The Arbor Day Foundation has again awarded Appalachian State University its Tree Campus USA distinction — a title the university has held since 2014.

The Tree Campus USA program recognizes higher education institutions and their leaders for promoting healthy trees and engaging students, faculty and staff in the spirit of conservation.

To honor its continued commitment to protecting and preserving trees, as well as the upcoming Arbor Day on Friday, April 26, the university will plant 25 new trees near Walker Hall as part of its Earth Month celebration.
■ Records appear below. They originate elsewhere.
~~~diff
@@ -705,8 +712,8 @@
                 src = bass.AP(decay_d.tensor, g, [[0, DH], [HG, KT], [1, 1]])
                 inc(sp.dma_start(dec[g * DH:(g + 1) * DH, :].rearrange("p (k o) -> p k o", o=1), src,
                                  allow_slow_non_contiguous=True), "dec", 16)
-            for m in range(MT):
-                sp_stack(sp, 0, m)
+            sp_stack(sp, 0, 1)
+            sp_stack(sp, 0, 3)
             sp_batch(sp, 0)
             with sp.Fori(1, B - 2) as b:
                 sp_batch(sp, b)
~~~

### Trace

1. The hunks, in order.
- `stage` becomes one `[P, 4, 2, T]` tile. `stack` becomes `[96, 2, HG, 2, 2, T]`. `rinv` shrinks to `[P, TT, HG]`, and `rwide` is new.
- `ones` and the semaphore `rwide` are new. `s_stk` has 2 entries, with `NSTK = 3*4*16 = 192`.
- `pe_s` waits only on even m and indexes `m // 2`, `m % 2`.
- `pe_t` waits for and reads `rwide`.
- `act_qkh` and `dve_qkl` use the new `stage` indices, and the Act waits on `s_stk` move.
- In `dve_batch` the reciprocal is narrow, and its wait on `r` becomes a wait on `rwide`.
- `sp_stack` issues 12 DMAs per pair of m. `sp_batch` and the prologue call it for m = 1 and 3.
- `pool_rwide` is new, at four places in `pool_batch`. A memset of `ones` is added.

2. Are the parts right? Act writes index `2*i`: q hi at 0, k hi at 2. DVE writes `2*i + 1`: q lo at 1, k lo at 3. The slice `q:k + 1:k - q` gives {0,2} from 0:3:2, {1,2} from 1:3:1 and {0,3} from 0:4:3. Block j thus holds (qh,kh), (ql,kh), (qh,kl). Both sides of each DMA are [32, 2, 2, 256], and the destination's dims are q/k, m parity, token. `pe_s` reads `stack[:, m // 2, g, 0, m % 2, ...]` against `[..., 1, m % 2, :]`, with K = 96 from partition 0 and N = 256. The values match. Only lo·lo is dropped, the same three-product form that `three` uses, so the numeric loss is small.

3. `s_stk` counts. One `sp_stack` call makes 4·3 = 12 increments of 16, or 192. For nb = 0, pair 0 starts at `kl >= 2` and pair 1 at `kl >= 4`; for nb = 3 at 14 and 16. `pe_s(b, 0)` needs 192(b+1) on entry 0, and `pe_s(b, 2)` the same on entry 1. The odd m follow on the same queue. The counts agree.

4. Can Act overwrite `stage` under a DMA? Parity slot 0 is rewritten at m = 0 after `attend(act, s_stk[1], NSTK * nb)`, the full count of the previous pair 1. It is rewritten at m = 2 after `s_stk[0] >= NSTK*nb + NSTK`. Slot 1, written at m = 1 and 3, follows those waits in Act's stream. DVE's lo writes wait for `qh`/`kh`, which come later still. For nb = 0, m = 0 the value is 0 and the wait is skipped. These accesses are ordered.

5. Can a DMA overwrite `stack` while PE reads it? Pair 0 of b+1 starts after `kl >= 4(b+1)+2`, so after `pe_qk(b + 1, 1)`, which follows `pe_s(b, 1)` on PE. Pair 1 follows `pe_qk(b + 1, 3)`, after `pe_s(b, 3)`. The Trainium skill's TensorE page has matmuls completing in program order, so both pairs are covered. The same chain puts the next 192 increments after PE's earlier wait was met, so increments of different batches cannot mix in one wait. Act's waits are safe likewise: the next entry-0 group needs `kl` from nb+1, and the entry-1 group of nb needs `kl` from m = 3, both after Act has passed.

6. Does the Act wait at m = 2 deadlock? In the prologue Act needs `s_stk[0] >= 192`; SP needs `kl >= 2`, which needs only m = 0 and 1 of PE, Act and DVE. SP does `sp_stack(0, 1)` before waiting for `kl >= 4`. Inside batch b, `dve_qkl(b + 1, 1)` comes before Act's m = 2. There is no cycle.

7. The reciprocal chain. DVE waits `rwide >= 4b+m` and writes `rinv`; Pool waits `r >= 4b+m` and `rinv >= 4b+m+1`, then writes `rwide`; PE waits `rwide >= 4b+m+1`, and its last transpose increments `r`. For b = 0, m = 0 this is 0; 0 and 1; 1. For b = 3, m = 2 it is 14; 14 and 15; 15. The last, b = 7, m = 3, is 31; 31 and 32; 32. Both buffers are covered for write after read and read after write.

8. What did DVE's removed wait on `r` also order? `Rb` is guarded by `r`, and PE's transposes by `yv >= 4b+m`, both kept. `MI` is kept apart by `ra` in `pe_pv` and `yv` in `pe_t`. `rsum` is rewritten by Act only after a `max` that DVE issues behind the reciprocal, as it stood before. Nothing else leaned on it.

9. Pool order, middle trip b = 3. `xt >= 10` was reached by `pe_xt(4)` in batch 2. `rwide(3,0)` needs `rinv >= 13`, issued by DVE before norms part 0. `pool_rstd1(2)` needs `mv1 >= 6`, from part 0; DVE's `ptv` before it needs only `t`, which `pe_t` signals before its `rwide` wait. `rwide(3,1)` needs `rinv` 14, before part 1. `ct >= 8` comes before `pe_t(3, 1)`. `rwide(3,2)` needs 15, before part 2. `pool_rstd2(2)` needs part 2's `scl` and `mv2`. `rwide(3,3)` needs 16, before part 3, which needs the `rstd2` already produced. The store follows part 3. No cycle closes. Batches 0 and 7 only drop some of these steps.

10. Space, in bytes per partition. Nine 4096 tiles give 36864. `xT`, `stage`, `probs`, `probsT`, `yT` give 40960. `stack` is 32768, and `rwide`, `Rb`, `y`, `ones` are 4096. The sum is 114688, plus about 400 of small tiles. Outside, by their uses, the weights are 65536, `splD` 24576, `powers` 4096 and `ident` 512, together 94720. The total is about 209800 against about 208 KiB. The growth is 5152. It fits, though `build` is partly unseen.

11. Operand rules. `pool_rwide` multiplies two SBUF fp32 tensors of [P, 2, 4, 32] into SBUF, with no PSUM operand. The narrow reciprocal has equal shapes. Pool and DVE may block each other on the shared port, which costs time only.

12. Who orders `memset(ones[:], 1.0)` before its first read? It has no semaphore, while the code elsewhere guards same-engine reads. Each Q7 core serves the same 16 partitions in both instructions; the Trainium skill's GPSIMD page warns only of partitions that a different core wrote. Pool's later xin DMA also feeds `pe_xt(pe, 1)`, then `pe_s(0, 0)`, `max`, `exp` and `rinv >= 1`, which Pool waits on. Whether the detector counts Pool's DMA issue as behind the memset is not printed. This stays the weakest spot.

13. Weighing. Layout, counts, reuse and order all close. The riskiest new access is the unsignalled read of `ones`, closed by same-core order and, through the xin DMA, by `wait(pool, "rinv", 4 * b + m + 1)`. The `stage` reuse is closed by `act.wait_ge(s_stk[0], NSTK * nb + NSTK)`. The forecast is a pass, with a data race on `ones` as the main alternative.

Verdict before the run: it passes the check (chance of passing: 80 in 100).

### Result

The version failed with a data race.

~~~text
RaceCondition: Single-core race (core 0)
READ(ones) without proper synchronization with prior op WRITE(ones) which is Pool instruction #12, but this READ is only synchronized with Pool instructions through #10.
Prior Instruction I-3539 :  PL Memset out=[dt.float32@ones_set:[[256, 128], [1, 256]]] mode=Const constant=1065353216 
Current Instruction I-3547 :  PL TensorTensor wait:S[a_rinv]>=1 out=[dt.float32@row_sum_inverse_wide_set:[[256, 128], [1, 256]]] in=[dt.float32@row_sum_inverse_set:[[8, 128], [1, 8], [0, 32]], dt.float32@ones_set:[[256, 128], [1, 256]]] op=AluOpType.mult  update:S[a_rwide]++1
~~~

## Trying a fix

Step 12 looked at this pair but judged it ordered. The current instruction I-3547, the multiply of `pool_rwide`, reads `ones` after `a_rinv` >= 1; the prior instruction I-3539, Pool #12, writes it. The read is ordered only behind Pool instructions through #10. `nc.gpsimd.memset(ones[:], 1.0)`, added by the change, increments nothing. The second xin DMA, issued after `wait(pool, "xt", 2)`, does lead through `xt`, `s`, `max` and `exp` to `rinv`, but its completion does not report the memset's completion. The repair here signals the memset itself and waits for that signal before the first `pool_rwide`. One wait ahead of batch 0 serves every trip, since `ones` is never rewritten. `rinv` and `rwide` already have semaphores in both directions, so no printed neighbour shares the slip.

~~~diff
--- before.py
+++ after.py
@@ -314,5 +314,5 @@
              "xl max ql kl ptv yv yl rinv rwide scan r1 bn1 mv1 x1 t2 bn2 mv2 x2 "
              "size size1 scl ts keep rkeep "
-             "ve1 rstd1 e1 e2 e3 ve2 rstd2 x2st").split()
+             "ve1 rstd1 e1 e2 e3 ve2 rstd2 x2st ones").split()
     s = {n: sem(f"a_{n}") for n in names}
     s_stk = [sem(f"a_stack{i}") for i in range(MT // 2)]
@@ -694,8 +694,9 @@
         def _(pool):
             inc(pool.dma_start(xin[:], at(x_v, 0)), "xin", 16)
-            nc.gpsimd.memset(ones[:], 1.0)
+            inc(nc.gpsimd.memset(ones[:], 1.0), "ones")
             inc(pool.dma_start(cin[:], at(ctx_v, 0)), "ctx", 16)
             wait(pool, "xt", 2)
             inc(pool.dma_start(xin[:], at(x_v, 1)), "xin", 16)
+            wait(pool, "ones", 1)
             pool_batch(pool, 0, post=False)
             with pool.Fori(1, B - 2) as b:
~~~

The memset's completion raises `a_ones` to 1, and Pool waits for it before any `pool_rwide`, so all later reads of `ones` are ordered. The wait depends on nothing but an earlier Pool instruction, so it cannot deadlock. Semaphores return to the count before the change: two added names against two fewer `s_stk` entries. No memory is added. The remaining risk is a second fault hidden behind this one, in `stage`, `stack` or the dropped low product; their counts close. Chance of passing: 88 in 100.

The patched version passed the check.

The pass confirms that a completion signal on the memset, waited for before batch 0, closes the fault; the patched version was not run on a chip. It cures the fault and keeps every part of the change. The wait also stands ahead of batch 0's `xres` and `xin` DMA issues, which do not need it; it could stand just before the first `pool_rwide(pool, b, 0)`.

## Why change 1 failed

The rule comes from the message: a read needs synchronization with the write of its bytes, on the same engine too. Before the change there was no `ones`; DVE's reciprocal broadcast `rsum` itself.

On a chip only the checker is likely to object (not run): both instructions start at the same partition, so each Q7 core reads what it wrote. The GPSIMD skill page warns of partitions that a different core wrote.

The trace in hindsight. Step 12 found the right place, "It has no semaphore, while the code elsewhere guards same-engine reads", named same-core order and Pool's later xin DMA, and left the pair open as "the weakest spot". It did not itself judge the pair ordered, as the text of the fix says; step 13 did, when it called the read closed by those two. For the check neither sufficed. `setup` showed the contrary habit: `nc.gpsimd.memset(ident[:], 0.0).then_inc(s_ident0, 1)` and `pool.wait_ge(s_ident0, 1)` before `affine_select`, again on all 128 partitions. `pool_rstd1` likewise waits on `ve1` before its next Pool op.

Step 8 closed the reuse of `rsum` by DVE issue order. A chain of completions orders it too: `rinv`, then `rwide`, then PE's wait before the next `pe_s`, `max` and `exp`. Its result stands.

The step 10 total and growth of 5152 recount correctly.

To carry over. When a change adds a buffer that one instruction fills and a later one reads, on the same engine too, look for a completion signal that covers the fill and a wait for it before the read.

The tree species to be planted are dogwood, hawthorn, blue Atlas cedar, ginkgo, sweet gum, redbud, tulip poplar and bald Cyprus.

To obtain the Tree Campus distinction, Appalachian had to meet the five core standards for sustainable campus forestry required by the program:

  • Establish a tree advisory committee.
  • Present evidence of a care plan for campus trees.
  • Dedicate annual expenditures for its campus tree program.
  • Hold an Arbor Day observance.
  • Sponsor student service-learning projects.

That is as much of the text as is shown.